(Given information)
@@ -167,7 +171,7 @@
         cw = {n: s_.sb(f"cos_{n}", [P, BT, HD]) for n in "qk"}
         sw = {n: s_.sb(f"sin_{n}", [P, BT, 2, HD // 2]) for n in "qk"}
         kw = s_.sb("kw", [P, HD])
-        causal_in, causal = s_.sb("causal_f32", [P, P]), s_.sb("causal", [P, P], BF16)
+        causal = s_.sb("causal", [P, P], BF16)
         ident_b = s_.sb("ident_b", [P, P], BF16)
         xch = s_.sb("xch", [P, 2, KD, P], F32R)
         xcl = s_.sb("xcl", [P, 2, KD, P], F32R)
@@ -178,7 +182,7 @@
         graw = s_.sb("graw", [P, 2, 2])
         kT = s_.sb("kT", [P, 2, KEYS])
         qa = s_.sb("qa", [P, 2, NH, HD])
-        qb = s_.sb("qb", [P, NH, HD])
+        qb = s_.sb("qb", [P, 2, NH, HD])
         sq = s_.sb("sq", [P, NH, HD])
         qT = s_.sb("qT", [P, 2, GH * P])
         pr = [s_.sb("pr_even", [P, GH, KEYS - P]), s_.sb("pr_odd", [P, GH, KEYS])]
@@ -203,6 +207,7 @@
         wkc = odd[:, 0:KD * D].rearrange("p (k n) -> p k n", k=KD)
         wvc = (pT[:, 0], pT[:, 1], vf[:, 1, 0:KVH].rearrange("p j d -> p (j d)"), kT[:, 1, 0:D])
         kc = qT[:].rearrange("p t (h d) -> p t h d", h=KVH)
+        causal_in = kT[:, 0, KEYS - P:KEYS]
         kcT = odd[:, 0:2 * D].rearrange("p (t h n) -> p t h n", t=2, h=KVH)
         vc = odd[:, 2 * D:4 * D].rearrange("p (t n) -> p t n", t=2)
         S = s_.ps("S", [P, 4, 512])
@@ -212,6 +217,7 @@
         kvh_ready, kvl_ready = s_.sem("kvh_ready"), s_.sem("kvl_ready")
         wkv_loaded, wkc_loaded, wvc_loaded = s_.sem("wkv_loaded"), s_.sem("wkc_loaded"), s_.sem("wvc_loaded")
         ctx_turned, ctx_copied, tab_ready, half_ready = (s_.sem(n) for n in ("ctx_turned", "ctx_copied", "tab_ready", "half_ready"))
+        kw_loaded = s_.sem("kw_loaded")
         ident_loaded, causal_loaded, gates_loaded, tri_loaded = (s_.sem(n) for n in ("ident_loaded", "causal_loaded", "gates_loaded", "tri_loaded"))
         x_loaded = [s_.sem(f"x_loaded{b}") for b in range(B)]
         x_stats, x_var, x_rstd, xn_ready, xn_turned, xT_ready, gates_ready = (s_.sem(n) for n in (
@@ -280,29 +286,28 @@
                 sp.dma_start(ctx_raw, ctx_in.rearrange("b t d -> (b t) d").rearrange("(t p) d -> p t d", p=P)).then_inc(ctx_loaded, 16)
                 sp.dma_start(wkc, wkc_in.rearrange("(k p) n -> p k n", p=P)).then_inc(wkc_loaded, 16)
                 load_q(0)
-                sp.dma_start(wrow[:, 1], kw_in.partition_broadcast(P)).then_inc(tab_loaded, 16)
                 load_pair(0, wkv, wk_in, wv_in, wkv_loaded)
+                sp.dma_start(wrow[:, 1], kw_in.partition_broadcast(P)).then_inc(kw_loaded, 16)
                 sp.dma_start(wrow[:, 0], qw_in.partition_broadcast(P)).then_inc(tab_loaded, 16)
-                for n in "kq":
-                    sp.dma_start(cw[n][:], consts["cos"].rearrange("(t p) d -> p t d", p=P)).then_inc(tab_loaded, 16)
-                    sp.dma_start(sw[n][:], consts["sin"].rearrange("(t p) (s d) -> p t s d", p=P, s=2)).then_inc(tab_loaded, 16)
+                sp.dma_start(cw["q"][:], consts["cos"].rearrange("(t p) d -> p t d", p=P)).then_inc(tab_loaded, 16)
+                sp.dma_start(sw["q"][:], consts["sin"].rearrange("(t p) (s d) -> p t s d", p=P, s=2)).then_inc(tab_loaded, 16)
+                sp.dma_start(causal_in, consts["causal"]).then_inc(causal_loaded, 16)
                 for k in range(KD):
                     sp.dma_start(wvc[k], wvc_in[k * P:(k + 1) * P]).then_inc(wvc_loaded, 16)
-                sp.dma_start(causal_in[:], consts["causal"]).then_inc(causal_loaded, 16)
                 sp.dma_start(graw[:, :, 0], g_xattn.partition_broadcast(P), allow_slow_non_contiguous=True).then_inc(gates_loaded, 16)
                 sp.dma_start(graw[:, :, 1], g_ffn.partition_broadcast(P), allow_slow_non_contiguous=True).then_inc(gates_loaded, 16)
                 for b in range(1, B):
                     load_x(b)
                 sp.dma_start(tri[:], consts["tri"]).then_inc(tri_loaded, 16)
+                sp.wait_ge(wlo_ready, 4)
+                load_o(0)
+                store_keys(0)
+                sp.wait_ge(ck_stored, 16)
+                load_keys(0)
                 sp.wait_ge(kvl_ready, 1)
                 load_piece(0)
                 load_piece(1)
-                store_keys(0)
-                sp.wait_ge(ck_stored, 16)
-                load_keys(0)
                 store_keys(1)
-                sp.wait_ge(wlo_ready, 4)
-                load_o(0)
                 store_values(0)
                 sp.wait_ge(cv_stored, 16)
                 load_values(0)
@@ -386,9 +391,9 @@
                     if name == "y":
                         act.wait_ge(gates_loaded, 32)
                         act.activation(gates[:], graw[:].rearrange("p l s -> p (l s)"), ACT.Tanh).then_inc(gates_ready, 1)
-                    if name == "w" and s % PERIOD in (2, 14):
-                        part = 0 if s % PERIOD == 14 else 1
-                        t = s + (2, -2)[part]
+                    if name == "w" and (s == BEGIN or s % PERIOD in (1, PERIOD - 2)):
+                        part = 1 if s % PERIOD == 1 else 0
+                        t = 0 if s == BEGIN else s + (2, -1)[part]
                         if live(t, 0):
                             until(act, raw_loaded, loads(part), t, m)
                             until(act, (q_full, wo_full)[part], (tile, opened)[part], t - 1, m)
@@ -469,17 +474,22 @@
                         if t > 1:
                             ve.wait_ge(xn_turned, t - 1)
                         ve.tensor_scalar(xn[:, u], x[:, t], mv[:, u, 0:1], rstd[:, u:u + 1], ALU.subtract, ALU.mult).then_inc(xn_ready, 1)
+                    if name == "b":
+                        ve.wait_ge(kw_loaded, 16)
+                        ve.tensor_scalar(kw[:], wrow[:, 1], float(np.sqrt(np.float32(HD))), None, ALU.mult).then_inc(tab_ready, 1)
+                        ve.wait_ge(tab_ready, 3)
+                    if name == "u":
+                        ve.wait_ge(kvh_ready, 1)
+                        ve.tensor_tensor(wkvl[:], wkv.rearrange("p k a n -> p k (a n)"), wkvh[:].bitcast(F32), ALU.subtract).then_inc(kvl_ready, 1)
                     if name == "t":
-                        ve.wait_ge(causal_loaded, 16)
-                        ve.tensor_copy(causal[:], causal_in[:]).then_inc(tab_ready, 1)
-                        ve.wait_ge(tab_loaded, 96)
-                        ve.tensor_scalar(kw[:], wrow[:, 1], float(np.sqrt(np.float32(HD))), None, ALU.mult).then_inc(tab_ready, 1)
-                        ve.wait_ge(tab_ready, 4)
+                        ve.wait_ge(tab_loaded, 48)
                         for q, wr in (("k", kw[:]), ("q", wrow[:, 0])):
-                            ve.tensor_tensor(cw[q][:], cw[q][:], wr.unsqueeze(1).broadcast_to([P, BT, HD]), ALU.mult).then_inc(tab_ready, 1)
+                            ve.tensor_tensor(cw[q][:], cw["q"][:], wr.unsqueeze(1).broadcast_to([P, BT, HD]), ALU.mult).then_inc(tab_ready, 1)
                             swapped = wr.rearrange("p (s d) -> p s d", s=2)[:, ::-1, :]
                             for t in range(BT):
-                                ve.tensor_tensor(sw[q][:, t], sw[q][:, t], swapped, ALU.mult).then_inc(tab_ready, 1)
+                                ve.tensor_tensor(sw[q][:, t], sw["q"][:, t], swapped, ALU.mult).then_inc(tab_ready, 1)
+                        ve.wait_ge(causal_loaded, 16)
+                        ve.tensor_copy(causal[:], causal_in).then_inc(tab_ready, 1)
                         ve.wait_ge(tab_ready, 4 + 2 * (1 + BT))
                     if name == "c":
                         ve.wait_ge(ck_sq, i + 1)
(End Given information)
Look through the entries above. Copy out every line holding the word "sqrt".

_Result_:
+                        ve.tensor_scalar(kw[:], wrow[:, 1], float(np.sqrt(np.float32(HD))), None, ALU.mult).then_inc(tab_ready, 1)
-                        ve.tensor_scalar(kw[:], wrow[:, 1], float(np.sqrt(np.float32(HD))), None, ALU.mult).then_inc(tab_ready, 1)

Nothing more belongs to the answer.